Alderza Rajendra, seorang siswa tampan yang banyak digemari para siswi di sekolahnya. Kehadirannya tersebut, selain membuat kericuhan diantara para cewek-cewek di sekolahnya, ia juga menimbulkan rasa takut diantara para cowok maupun cewek di sekolah itu.
Seorang teman ceweknya yang juga merupakan teman sekelasnya, sering kali menjadi bahan bully-an oleh dia dan juga genk nya. Sebagai ketua, Alderza tentunya tidak pernah ngasih ampun dalam membully cewek tersebut.
Namun suatu hari, Alderza berhenti. Semua perilaku kekerasan dan cacian yang ia berikan pada cewek tersebut menghilang. Semua dikarenakan satu rahasia besar yang membuat dirinya hancur seketika.
Rahasia tersebut berasal dari Aily Marsela teman sekelasnya yang selalu ia sakiti.
novel ini banyak sekali terinspirasi dari novel Teluk Alaska karya Eka Aryani.
Karya ini diterbitkan atas izin NovelToon Rangga Saputra 0416, isi konten hanyalah pandangan pribadi pembuatnya, tidak mewakili NovelToon sendiri
Chapter 28. Perubahan
Happy Reading
"Oh, jadi cinta pertama lo itu Alderza?" Tanya Sinta sembari memegang buku diary yang sudah terbuka.
Ingin rasanya Aily menangis. Siapa pun akan begitu jika ada yang mengetahui rahasianya tanpa izin.
Tiba-tiba di balik tenda, tepat di belakang punggungnya terdengar seseorang tengah berbisik kepadanya.
"Lawan, jangan diem aja sama cecunguk itu!" Bisiknya pelan.
Aily melotot mendengar suara itu.
Wulan?
Tentu saja, siapa lagi jika bukan sahabatnya itu. Matanya yang mengantuk langsung terbuka lebar saat mendengar teriakan Sinta.

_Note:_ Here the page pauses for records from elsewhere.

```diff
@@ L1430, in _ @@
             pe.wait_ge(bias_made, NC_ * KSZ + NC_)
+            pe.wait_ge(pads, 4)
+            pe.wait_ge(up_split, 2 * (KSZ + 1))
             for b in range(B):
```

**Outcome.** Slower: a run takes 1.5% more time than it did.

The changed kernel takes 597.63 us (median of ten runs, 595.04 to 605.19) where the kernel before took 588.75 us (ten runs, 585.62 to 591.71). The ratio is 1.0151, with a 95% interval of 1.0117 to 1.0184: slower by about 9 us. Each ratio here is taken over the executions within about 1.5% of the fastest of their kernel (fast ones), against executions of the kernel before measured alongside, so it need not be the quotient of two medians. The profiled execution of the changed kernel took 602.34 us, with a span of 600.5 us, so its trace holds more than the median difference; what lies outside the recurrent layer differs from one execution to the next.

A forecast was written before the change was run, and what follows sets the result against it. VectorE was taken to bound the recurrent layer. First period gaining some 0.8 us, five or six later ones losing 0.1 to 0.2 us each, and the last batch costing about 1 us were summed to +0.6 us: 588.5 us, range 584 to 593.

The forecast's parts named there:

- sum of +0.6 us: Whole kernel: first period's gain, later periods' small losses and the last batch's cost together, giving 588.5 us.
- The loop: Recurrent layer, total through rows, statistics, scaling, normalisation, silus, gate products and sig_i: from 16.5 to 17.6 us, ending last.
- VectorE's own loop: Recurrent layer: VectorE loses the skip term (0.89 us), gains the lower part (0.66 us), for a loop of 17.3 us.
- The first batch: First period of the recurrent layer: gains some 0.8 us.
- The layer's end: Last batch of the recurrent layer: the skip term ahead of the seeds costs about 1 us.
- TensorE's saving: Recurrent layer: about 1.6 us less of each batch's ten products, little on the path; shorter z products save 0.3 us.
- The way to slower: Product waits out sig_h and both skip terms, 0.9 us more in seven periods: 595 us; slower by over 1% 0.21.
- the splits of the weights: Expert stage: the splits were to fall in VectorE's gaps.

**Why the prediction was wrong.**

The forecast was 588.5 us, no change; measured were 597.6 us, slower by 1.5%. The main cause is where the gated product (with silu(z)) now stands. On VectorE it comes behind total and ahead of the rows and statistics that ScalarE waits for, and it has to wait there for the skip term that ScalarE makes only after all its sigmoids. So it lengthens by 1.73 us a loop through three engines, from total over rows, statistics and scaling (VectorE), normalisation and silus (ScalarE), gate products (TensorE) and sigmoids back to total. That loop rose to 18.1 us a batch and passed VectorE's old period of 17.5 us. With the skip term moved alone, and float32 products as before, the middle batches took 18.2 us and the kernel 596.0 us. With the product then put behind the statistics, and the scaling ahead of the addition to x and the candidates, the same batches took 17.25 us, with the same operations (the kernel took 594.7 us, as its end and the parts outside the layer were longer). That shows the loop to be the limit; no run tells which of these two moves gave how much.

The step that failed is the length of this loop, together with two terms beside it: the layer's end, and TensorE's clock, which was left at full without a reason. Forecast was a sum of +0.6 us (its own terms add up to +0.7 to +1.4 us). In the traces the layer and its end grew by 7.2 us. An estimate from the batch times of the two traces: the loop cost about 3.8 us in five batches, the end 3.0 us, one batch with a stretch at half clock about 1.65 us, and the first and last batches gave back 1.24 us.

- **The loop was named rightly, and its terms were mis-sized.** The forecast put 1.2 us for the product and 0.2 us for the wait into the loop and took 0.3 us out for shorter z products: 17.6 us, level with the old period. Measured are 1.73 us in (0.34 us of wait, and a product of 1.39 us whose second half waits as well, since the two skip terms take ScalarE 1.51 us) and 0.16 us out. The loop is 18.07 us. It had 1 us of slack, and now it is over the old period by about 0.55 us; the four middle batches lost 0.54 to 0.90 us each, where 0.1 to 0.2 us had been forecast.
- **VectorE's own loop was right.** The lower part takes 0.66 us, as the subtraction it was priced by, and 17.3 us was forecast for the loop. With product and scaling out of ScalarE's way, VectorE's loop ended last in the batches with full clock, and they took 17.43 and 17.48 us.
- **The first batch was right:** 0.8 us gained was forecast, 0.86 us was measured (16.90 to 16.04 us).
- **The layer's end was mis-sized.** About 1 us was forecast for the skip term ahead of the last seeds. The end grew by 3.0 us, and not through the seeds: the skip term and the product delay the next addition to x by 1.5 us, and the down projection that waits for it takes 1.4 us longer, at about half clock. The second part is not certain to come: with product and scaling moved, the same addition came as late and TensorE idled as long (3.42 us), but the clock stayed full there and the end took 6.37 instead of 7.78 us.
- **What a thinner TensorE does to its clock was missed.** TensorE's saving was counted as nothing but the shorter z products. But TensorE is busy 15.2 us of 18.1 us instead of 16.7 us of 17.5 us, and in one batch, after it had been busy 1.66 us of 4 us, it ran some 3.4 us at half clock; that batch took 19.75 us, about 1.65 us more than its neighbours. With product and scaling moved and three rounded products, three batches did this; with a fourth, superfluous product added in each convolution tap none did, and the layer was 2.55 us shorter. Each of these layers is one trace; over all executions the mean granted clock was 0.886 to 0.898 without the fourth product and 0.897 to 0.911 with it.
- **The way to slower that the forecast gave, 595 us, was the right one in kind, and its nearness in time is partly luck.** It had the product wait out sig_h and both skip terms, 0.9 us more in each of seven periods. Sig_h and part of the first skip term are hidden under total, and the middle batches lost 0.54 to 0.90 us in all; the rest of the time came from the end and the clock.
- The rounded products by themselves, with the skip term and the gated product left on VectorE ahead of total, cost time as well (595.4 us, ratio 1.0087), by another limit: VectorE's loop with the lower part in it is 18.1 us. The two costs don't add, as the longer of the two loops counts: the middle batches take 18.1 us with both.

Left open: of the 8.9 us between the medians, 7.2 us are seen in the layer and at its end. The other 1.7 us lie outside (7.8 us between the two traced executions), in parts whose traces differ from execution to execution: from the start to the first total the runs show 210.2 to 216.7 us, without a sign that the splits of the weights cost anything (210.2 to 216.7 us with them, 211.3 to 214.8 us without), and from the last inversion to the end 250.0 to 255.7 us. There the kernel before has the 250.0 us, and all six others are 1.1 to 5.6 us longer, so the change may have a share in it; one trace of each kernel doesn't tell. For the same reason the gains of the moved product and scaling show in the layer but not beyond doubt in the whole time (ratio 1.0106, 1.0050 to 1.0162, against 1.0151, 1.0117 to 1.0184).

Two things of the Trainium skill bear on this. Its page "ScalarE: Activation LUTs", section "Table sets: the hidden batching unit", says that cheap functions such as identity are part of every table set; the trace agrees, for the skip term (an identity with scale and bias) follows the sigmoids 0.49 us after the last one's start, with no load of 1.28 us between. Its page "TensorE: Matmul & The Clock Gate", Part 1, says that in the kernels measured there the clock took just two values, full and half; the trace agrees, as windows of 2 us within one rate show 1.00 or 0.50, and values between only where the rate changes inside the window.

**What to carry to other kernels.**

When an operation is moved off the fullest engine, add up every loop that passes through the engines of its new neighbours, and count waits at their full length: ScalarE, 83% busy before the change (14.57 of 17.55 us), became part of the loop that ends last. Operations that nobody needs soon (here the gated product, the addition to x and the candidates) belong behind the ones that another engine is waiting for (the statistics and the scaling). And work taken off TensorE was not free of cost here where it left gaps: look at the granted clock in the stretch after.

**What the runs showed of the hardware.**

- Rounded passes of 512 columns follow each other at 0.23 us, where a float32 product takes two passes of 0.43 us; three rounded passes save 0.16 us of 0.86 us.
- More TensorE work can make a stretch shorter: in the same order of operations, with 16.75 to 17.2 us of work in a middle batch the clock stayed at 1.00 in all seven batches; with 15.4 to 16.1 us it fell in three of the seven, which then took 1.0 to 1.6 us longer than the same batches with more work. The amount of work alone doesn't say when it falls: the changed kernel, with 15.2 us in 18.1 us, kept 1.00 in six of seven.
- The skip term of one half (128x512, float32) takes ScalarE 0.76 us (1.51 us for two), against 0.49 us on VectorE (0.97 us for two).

"Lawan, ambil diary nya. Kali ini gue gak bakal bantuin. Terkadang kita harus bisa melindungi diri sendiri, Aily." Bisik Wulan dari balik tenda.
Wulan sangat kesal melihat Aily yang masih diam tak berkutik. Menyebalkan.
Kalau dia ada di posisi Aily saat ini, dia pasti sudah menjambak dua cewek kurang ajar itu, dan meludahi muka mereka.
Tapi, kenapa dia malah diam saja?
"Aily, lo bilang mah berubah. Tunjukin sekarang!" Bisik Wulan dengan nada geram. Dia sangat gemas kepada Aily sampai tangannya meremas tenda.
"Mereka gak bakal berubah meskipun lo diem."
Dari kejauhan, Aily dapat melihat Alderza yang baru keluar dari tenda dan sedang menatapnya.
Tidak. Tidak. Alderza tidak boleh tahu.
Aily menarik napas dalam-dalam, mengepalkan tangannya sekuat mungkin.
"Heh, cewek gatel, jawab!" Sinta mulai tak sabaran melihat Aily yang hanya diam seribu bahasa.
"Emangnya kenapa? Semua orang berhak punya perasaan, dan gak ada yang bisa ngatur perasaan!" Tiba-tiba Aily membuka mulutnya, Sinta dsn Riska dibua kaget olehnya.
Wulan tersenyum mendengar ucapan Aily barusan. Berbeda dengan Sinta dan Riska yang semakin kesal.
"Heh, lo mulai berani ya sama-"
"Iya, aku berani." Aily langsung mendekati Sinta dan merebut diary tersebut sebelum Alderza sampai.
"Kurang ajar lo!" Sinta saat itu juga ingin menampar Aily. Alderza yang melihat itu langsung berlari cepat.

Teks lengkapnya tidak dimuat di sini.